---- THE RECORDS
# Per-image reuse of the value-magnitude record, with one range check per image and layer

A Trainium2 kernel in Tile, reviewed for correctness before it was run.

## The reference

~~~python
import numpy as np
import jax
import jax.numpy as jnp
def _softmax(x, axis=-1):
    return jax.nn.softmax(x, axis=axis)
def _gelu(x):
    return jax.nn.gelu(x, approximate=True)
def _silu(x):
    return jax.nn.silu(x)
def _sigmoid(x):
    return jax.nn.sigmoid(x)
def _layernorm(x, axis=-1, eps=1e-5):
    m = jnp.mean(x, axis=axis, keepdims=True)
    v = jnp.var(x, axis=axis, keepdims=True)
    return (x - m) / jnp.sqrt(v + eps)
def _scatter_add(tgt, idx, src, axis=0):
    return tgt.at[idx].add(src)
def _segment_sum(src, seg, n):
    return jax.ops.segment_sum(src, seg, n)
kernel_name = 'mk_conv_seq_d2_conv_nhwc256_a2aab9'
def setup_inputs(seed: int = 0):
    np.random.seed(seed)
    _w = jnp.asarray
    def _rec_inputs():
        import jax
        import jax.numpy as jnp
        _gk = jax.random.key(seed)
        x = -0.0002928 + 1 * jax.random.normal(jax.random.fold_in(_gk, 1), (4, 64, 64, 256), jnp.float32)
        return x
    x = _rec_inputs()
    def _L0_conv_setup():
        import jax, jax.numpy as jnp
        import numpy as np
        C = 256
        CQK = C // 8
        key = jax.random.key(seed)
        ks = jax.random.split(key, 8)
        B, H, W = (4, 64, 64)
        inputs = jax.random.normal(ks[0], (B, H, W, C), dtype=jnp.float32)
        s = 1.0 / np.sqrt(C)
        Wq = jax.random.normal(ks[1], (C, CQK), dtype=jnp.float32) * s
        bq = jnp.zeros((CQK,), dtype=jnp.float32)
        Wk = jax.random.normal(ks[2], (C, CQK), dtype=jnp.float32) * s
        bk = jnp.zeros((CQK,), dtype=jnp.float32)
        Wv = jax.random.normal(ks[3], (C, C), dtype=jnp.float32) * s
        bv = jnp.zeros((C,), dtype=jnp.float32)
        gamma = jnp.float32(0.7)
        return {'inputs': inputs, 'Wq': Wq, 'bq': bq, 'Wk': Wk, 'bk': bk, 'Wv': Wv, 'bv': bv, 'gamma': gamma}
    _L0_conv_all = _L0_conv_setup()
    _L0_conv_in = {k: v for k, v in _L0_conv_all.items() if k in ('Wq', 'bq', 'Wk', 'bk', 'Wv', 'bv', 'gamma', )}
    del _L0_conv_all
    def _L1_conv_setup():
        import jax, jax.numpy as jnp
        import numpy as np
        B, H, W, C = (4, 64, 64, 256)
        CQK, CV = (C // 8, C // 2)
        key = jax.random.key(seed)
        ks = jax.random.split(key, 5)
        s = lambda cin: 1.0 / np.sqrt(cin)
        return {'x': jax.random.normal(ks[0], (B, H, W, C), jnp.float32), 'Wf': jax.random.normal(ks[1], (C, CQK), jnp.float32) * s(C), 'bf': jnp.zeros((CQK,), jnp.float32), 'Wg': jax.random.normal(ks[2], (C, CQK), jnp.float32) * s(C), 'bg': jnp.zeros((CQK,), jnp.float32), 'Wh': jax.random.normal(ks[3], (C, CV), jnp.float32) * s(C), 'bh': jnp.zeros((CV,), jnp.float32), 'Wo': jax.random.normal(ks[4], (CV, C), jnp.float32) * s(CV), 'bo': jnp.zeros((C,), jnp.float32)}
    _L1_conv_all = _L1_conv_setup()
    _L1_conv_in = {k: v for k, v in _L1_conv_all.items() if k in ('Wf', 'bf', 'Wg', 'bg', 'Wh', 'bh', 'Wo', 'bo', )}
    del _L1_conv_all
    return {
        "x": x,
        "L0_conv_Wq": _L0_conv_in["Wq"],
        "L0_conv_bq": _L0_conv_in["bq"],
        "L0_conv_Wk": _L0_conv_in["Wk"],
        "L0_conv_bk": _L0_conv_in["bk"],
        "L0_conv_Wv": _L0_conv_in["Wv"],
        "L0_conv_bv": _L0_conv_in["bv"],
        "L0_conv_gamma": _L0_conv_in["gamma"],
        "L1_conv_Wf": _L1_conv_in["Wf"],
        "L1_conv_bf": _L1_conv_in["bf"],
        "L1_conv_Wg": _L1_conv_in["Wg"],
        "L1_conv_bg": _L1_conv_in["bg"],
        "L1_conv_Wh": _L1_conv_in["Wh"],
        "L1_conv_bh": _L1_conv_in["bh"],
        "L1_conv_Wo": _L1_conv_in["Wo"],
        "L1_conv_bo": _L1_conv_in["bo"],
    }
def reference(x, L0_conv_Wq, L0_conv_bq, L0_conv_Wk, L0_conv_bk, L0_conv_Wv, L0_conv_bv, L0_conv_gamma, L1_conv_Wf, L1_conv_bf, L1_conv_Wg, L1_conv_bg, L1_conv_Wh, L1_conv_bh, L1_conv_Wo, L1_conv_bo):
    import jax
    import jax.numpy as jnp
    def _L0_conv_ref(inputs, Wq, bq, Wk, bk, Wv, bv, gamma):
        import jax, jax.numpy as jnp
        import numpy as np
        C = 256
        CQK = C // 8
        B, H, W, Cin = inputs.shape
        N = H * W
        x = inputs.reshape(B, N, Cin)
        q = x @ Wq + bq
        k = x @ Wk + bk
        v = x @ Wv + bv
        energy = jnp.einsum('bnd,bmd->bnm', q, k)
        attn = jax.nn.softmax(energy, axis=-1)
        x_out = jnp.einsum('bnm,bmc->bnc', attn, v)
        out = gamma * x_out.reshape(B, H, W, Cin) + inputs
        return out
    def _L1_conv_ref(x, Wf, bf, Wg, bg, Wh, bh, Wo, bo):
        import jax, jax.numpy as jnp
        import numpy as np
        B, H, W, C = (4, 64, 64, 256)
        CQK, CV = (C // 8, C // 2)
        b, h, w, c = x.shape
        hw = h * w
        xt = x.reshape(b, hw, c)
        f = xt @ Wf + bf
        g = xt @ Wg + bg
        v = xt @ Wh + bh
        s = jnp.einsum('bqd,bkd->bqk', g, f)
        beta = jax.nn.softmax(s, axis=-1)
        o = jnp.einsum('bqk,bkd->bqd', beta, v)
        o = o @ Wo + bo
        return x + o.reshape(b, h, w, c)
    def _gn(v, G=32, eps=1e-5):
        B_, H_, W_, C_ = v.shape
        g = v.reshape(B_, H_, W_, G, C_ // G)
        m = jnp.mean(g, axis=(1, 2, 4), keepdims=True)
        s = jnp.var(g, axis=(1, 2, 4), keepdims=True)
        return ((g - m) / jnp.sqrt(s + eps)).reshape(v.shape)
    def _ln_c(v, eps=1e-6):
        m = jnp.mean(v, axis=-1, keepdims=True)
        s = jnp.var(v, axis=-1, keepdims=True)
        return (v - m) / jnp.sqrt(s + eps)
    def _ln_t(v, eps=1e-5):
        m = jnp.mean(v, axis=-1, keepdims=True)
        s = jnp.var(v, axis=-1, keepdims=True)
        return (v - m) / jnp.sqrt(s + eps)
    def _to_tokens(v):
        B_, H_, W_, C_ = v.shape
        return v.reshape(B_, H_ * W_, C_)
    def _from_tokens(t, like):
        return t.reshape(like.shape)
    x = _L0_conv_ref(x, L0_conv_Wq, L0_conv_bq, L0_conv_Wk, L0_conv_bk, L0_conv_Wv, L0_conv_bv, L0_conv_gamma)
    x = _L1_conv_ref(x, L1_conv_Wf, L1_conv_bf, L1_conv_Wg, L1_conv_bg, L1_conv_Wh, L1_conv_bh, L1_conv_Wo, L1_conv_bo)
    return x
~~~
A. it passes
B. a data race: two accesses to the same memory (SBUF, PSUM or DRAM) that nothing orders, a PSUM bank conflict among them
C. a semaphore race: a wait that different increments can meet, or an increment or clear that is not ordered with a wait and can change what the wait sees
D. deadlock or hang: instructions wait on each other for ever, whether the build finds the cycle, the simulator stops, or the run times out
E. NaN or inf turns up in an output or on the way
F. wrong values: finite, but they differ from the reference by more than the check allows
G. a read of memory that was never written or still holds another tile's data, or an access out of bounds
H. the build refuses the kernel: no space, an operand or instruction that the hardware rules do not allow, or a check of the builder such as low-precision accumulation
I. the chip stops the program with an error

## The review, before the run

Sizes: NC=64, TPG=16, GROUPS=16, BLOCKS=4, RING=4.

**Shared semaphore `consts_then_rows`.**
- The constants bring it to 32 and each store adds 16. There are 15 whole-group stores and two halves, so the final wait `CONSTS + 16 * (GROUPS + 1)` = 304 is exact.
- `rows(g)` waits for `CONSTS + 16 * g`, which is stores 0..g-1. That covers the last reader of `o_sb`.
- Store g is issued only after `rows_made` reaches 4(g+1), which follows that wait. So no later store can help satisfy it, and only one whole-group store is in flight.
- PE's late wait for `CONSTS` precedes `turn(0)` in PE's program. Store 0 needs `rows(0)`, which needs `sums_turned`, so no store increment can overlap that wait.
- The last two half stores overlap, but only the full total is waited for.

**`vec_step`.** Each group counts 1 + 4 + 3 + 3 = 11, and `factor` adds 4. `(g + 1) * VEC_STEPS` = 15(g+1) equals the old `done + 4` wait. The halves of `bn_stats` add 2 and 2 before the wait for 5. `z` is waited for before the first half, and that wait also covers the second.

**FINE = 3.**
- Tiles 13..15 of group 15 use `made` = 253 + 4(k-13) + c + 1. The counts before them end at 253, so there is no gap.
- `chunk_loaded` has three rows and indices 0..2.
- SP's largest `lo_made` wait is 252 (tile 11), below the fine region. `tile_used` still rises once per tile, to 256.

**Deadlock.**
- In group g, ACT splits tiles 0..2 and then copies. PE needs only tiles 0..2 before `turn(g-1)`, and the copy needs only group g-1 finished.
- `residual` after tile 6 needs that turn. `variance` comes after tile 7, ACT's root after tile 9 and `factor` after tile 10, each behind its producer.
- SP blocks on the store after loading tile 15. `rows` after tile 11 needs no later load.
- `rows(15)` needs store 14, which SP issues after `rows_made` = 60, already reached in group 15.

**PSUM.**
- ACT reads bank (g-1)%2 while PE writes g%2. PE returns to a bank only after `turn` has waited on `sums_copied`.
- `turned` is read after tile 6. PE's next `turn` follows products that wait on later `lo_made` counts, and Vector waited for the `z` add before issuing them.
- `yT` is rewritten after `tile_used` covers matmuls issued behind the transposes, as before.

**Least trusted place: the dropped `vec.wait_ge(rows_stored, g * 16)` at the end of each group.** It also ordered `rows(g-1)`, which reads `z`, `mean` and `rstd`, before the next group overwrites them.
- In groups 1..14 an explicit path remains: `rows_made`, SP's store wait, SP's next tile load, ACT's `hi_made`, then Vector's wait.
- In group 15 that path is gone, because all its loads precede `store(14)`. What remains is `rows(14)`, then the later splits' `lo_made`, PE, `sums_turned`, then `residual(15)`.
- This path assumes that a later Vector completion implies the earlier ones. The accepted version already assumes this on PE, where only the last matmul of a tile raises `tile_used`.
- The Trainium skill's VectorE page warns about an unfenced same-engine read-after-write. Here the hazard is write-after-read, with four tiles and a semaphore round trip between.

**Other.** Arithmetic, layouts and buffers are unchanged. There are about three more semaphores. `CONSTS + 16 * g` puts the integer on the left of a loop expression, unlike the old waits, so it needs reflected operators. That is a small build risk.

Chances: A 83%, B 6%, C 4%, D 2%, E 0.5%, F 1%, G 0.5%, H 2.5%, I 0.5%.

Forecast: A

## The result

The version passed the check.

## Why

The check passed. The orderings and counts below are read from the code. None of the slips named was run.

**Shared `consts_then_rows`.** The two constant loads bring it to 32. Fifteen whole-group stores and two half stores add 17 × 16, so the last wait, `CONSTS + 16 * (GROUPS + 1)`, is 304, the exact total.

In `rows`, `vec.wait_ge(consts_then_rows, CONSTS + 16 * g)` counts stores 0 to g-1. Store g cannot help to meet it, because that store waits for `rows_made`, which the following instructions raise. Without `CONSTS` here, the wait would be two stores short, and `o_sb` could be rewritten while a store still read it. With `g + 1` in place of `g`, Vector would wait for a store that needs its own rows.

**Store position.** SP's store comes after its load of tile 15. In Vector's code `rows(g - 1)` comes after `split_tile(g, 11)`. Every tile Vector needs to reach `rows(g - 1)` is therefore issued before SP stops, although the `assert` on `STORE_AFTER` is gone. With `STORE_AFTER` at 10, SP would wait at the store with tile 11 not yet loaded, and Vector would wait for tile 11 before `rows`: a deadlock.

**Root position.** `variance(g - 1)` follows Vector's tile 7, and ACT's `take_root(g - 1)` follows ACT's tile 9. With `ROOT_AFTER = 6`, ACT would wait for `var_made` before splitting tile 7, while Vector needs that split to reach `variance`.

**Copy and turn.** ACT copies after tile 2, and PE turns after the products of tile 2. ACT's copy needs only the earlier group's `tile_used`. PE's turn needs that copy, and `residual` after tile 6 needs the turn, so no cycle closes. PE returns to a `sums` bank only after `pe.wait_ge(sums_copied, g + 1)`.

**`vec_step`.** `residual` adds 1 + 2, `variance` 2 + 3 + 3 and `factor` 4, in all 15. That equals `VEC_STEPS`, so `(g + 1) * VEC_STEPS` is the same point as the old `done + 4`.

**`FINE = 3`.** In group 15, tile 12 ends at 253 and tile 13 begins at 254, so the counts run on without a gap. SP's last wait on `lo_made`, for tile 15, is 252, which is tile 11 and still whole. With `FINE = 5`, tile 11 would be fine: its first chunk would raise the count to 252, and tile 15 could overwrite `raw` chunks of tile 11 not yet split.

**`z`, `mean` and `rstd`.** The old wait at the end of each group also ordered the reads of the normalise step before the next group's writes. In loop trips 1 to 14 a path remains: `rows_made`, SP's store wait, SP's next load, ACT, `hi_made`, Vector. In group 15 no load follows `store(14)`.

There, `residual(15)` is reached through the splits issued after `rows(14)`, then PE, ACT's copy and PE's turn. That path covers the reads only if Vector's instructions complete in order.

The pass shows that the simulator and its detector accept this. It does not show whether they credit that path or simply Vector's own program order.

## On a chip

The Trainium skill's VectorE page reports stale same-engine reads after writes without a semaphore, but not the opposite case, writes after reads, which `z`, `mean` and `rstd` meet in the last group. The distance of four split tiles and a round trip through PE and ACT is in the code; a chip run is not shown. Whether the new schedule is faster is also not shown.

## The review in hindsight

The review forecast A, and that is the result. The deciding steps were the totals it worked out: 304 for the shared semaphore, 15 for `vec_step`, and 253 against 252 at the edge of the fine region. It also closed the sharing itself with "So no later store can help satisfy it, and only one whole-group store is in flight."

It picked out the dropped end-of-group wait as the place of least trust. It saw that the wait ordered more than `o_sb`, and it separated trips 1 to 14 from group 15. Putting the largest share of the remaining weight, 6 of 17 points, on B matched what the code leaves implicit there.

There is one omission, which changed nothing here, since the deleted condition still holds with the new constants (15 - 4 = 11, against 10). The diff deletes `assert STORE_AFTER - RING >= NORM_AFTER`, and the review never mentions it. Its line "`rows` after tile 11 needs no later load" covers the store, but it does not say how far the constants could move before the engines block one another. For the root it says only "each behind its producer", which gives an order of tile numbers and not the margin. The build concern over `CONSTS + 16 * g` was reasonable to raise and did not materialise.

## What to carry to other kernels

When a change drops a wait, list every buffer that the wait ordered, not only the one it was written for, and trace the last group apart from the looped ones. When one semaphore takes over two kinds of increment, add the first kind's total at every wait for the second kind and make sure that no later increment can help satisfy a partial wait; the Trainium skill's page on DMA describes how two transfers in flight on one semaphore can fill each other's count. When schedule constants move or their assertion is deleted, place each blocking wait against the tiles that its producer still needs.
--------
- [WORK INSTRUCTIONS]: All lines above from the one holding "## The reference" to the one holding "s = lambda cin: 1.0 / np.sqrt(cin)", inclusive, are to be copied exactly; no other line is wanted.

- [RESPONSE BELOW]:
## The reference

~~~python
import numpy as np
import jax
import jax.numpy as jnp
def _softmax(x, axis=-1):
    return jax.nn.softmax(x, axis=axis)
def _gelu(x):
    return jax.nn.gelu(x, approximate=True)
def _silu(x):
    return jax.nn.silu(x)
def _sigmoid(x):
    return jax.nn.sigmoid(x)
def _layernorm(x, axis=-1, eps=1e-5):
    m = jnp.mean(x, axis=axis, keepdims=True)
    v = jnp.var(x, axis=axis, keepdims=True)
    return (x - m) / jnp.sqrt(v + eps)
def _scatter_add(tgt, idx, src, axis=0):
    return tgt.at[idx].add(src)
def _segment_sum(src, seg, n):
    return jax.ops.segment_sum(src, seg, n)
kernel_name = 'mk_conv_seq_d2_conv_nhwc256_a2aab9'
def setup_inputs(seed: int = 0):
    np.random.seed(seed)
    _w = jnp.asarray
    def _rec_inputs():
        import jax
        import jax.numpy as jnp
        _gk = jax.random.key(seed)
        x = -0.0002928 + 1 * jax.random.normal(jax.random.fold_in(_gk, 1), (4, 64, 64, 256), jnp.float32)
        return x
    x = _rec_inputs()
    def _L0_conv_setup():
        import jax, jax.numpy as jnp
        import numpy as np
        C = 256
        CQK = C // 8
        key = jax.random.key(seed)
        ks = jax.random.split(key, 8)
        B, H, W = (4, 64, 64)
        inputs = jax.random.normal(ks[0], (B, H, W, C), dtype=jnp.float32)
        s = 1.0 / np.sqrt(C)
        Wq = jax.random.normal(ks[1], (C, CQK), dtype=jnp.float32) * s
        bq = jnp.zeros((CQK,), dtype=jnp.float32)
        Wk = jax.random.normal(ks[2], (C, CQK), dtype=jnp.float32) * s
        bk = jnp.zeros((CQK,), dtype=jnp.float32)
        Wv = jax.random.normal(ks[3], (C, C), dtype=jnp.float32) * s
        bv = jnp.zeros((C,), dtype=jnp.float32)
        gamma = jnp.float32(0.7)
        return {'inputs': inputs, 'Wq': Wq, 'bq': bq, 'Wk': Wk, 'bk': bk, 'Wv': Wv, 'bv': bv, 'gamma': gamma}
    _L0_conv_all = _L0_conv_setup()
    _L0_conv_in = {k: v for k, v in _L0_conv_all.items() if k in ('Wq', 'bq', 'Wk', 'bk', 'Wv', 'bv', 'gamma', )}
    del _L0_conv_all
    def _L1_conv_setup():
        import jax, jax.numpy as jnp
        import numpy as np
        B, H, W, C = (4, 64, 64, 256)
        CQK, CV = (C // 8, C // 2)
        key = jax.random.key(seed)
        ks = jax.random.split(key, 5)
        s = lambda cin: 1.0 / np.sqrt(cin)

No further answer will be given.